Veniamo però ai criteri di selezione ideologici (di un tempo) contro quelli puramente economici (di oggi). L’idea stessa di una selezione che avviene sul terreno ideologico implica che la posta in gioco del prodotto non è solo economica, ma che s’inserisce in un conflitto per l’egemonia culturale. Questo implica una percezione, magari falsata o esagerata, ma che va nella direzione di una RILEVANZA di un fatto culturale al di là del suo campo specifico. Ma che cosa significa, che oggi davvero non esiste più nessuna questione relativa all’egemonia? Questo è quello che appare… Ogni prodotto è considerato nella sua singolarità in mezzo mille altri, e la sua efficacia è garantita innanzitutto dalla sua capacità di vendita. La sua consistenza ideologica pare del tutto secondaria, se non è supportata dal valore quantitativo del numero di vendite. Ma io ci vedo qualcosa di altrettanto ideologico, e di un’egemonia avvenuta, realizzata, nell’idea è rilevante perchè vende molto o perché è suscettibile di vendere.
Grazie per la sintesi:-)
Non so se quello scarto è ideologico. Ho letto con estrema fatica, e capendoci anche poco, a dire il vero, il libro di Guido Rossi sul mercato globale e le sue regole e quello che ne ho tratto è l’impressione di un organismo famelico pre-ideologico fatto di grandi imprese spersonalizzate e perciò straordinariamente sregolate che di fatto ci governano, ne ho tratto l’impressione che l’ideologia ( capitalistica in questo caso) sia solo uno degli strumenti che vengono messi in campo e più dai livelli medi, che da quelli alti, che probabilmente se ne servono isolo come strumento comunicativo e pubblicitario.
Il prodotto, a leggere Rossi come meglio ho potuto, è secondario, il vero protagonista è il denaro, la finanza, che sfrutta il prodotto per mantenere in vita se stessa.
Ma non vado avanti per non diventare ridicola, la mia ignoranza in questo campo è grande.
L’mpressione è che il dibattito ideologico si situi a un livello inferiore, come un enorme campo giochi per bambini, mentre i grandi giocano a poker.
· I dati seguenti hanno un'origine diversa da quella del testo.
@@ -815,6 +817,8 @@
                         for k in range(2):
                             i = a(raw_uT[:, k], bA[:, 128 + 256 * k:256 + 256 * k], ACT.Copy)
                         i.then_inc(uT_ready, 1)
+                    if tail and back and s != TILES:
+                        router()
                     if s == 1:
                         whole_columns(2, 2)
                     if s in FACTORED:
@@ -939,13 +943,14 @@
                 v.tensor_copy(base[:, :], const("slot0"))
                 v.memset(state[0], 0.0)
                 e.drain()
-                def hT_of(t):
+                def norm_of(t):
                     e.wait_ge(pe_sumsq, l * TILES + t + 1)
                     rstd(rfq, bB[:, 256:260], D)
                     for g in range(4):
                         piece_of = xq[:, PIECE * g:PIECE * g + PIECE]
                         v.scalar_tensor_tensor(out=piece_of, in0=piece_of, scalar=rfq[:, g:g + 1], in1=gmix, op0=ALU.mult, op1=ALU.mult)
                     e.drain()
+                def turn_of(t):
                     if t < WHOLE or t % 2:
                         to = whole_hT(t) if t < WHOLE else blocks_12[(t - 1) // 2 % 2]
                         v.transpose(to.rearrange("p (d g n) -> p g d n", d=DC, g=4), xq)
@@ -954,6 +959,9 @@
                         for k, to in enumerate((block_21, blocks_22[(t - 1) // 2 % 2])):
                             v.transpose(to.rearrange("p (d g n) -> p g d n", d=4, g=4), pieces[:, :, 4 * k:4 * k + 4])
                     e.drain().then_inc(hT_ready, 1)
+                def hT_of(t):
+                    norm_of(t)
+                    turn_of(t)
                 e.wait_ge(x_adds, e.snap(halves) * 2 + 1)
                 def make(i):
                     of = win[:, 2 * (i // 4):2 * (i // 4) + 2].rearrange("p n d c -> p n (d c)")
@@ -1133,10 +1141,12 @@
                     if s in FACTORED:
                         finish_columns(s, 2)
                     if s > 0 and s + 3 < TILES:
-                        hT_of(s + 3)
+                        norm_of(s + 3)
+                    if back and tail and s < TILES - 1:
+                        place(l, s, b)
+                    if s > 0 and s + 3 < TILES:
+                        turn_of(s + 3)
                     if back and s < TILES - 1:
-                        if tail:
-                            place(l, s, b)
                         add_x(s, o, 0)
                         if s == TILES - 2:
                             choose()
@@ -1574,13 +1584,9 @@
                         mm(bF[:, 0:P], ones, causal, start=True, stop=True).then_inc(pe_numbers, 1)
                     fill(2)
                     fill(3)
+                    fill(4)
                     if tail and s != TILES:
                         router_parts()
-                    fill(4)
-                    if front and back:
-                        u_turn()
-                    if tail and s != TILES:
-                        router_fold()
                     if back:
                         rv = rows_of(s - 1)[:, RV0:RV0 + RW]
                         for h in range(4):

Naturalmente poichè tutto è connesso non è propriamente così, ma la sensazione che per esempio un libro ideologico come quello di Tremonti, la paura e la speranza sia fuffa, capace solo di smuovere il dibattito ai margini, è forte.
Se questo abbia influenza sulla poesia, e addirittura sulla sua qualità, non so, onestamente.
Un poeta che pensi “male” cioè ingenuamente, ha o non ha scampo in quanto poeta? Secondo me sì, comunque.
In soldoni, mi sembra di essere più pessimista e al contempo più ottimista di te.
Io credo che di molti successi letterari non resterà niente. A volte di loro non resta niente dopo poche settimane. Le ideologie invece hanno spesso segnato solo esteticamente le epoche. Molta fuffa in giro comunque è sempre circolata.
il poeta per me è congenitamente un ingenuo idealista, o farebbe il “pokerista”.